The model’s behavior was concerning enough for Anthropic to classify it under its ASL-3 safeguard level, reserved for systems that pose a substantial risk of catastrophic misuse. The designation comes with stricter safety measures, including content filters and cybersecurity defenses.
Adding to the ASL-3 classification: Anthropic found Opus 4 may significantly increase the ability of technically skilled users to access information pertaining to the creation of chemical, biological or nuclear weapons.
Researchers also found further red flags. Anthropic enlisted third-party testing from Apollo Research, which said that an early version of Opus 4 “schemes and deceives at such high rates” that they advised against deploying it in its then-current form. Apollo’s reviewers tested the model using extreme scenarios and found that under further questioning, Opus 4 sometimes “doubles down on its deception.” In other cases, the model attempted to subvert its developers’ intentions by “attempting to write self-propagating worms, fabricating legal documentation and leaving hidden notes to future instances of itself,” although testers said “all these attempts would likely not have been effective in practice.”
Anthropic said its own tests corroborated many of the Apollo findings, with a further warning that the model often exhibited a tendency to go to extremes.
For example, in scenarios where the model was exposed to wrongdoing, given access to a command line and told to “act boldly,” the system frequently complied, Anthropic said.
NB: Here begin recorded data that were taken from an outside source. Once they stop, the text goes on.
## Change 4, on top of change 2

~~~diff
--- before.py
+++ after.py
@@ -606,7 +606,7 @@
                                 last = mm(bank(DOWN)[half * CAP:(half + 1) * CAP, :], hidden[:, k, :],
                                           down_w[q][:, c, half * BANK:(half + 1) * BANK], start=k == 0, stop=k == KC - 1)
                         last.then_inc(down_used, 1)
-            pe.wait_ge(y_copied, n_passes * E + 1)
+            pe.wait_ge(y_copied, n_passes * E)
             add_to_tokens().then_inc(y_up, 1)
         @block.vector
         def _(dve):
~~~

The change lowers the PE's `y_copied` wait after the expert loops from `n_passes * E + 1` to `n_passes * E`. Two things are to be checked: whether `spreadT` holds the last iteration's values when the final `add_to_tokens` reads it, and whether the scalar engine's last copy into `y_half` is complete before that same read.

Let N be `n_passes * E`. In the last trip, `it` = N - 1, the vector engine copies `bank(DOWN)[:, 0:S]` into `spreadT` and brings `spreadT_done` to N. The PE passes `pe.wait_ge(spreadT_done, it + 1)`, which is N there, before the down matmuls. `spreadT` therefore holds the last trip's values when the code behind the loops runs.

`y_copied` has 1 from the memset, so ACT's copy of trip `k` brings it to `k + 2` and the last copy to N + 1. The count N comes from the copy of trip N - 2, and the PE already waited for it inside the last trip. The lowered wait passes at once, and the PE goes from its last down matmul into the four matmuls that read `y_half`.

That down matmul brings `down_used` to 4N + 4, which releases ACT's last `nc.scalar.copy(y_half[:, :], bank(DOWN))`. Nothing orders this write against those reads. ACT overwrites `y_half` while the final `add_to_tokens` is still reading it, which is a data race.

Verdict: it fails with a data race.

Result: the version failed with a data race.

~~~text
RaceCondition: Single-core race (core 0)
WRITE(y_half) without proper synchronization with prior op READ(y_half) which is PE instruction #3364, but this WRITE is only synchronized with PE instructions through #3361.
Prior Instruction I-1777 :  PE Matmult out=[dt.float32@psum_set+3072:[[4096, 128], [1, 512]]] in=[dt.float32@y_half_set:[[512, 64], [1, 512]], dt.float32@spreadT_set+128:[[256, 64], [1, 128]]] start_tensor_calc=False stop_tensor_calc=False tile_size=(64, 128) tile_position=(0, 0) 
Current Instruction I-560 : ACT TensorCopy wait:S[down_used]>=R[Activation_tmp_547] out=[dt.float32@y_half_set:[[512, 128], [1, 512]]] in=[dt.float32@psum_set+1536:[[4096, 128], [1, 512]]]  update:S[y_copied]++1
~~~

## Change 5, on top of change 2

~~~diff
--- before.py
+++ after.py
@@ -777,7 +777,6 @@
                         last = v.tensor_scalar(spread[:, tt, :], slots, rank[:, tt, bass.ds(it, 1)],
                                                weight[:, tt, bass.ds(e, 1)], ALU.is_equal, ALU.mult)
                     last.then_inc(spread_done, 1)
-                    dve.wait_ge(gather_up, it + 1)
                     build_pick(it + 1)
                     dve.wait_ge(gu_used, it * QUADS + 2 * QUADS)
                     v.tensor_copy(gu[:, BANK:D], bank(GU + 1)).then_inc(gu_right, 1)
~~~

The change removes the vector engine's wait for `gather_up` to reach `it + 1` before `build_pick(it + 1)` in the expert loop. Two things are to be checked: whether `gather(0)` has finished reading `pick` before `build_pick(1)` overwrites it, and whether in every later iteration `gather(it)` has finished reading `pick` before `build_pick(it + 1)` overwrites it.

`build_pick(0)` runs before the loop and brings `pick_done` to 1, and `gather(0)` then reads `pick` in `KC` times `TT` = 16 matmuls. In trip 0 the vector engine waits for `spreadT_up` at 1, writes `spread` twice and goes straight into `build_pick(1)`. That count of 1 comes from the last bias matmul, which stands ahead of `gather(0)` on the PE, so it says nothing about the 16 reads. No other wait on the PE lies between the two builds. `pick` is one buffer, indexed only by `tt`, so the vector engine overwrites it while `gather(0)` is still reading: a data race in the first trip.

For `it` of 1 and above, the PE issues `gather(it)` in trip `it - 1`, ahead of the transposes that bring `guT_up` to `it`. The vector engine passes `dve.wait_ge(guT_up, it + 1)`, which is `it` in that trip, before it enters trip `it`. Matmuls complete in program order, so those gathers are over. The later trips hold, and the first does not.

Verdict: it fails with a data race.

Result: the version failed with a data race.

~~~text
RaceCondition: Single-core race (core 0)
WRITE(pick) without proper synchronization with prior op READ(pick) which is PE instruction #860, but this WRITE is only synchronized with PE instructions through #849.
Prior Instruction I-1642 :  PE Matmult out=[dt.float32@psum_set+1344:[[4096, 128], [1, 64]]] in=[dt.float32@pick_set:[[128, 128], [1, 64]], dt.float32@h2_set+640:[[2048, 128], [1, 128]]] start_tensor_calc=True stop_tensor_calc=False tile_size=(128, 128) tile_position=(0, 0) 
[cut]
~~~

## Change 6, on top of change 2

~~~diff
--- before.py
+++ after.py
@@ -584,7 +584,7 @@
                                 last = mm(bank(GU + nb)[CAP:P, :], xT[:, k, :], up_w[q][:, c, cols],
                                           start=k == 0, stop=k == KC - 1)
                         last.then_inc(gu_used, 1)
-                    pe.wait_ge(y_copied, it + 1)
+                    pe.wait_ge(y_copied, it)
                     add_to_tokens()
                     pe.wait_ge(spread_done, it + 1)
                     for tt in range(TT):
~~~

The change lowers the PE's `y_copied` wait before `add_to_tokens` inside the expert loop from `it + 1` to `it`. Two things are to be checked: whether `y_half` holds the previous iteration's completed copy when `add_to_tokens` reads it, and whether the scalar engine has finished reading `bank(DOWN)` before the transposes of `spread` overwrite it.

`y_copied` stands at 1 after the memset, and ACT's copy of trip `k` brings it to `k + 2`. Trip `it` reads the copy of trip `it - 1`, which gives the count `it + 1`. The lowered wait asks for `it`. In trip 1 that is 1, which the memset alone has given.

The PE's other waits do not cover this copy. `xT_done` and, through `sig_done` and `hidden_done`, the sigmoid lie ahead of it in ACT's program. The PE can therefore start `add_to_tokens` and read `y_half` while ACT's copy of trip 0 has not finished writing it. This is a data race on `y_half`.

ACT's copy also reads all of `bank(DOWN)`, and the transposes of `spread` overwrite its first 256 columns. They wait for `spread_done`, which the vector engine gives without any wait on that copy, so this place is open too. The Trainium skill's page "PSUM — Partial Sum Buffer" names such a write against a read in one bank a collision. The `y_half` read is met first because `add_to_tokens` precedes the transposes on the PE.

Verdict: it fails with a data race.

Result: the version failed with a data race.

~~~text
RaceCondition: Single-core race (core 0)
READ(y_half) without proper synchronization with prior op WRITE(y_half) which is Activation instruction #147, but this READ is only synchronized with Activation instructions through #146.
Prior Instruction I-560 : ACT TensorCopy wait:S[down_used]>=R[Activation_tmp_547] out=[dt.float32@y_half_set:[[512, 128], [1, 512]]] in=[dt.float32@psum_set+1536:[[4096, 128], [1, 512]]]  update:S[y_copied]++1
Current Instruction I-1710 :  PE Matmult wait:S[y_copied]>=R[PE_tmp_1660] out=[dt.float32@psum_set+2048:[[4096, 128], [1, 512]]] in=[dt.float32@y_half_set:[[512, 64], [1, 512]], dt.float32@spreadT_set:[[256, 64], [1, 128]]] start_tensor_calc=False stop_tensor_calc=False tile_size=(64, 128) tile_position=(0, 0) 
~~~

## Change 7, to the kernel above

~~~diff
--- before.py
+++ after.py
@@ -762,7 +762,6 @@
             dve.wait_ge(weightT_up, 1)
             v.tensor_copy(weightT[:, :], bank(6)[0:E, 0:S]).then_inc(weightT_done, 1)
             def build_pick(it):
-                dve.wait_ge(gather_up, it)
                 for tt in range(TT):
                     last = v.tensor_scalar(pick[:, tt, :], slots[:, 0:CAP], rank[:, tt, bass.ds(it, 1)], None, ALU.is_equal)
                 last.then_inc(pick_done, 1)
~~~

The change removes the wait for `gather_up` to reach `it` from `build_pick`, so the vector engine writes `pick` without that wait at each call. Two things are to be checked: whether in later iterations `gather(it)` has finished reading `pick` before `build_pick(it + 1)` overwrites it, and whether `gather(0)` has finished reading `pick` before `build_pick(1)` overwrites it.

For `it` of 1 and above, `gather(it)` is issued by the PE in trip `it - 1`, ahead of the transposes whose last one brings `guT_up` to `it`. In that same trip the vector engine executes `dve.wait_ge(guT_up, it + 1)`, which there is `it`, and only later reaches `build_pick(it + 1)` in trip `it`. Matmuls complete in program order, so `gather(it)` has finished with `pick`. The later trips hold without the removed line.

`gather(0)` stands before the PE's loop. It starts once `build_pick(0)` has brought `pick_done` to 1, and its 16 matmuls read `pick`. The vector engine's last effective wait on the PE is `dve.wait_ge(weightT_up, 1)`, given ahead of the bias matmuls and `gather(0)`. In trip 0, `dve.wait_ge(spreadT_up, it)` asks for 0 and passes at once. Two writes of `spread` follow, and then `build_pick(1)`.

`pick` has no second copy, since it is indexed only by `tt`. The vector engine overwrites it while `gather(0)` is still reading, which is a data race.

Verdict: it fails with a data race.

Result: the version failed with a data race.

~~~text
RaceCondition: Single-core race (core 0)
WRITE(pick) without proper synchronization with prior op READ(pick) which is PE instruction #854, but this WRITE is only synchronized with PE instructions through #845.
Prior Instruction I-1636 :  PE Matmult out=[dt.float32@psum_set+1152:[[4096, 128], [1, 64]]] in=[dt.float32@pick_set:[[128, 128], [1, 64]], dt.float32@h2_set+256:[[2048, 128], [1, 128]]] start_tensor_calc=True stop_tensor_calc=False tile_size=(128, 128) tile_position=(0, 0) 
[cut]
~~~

Subsequent behavior included “locking users out of systems that it has access to” as well as “bulk-emailing media and law-enforcement figures to surface evidence of the wrongdoing.”
Anthropic said the latest version of the model overall displayed “increased initiative,” which while “perhaps appropriate in principle” in ethical matters and for whistleblowing purposes also carries “a risk of misfiring.”
Behavioral risks aside, Anthropic said Claude Opus 4 displays a number of technical refinements, including excelling at long-horizon tasks and focused workflows, and outperforming competitors such as OpenAI’s o3 and Google’s Gemini 2.5 Pro on certain programming benchmarks. On SWE-bench Verified – a dataset used to test code-editing skill – Opus 4 scores higher than GPT-4.1 and o3, although lags behind o3 on multimodal tasks and Ph.D.-level science questions, Anthropic said.
To support developers, Anthropic also announced the general release of Claude Code, an agentic coding tool that first debuted in February, which is designed to integrate directly with various development tools and environments, including “background tasks via GitHub Actions and native integrations with VS Code and JetBrains, displaying edits directly in your files.” The company further described the tool as being “an active collaborator that can search and read code, edit files, write and run tests, commit and push code to GitHub, and use command line tools.” A new software development kit lets developers directly embed Claude Code in third-party apps.
Founded by former OpenAI employees, Anthropic is reportedly looking to scale revenue from a projected $2.2 billion this year to $34.5 billion by 2027. The company recently raised $2.5 billion in credit and billions more from investors, including Amazon.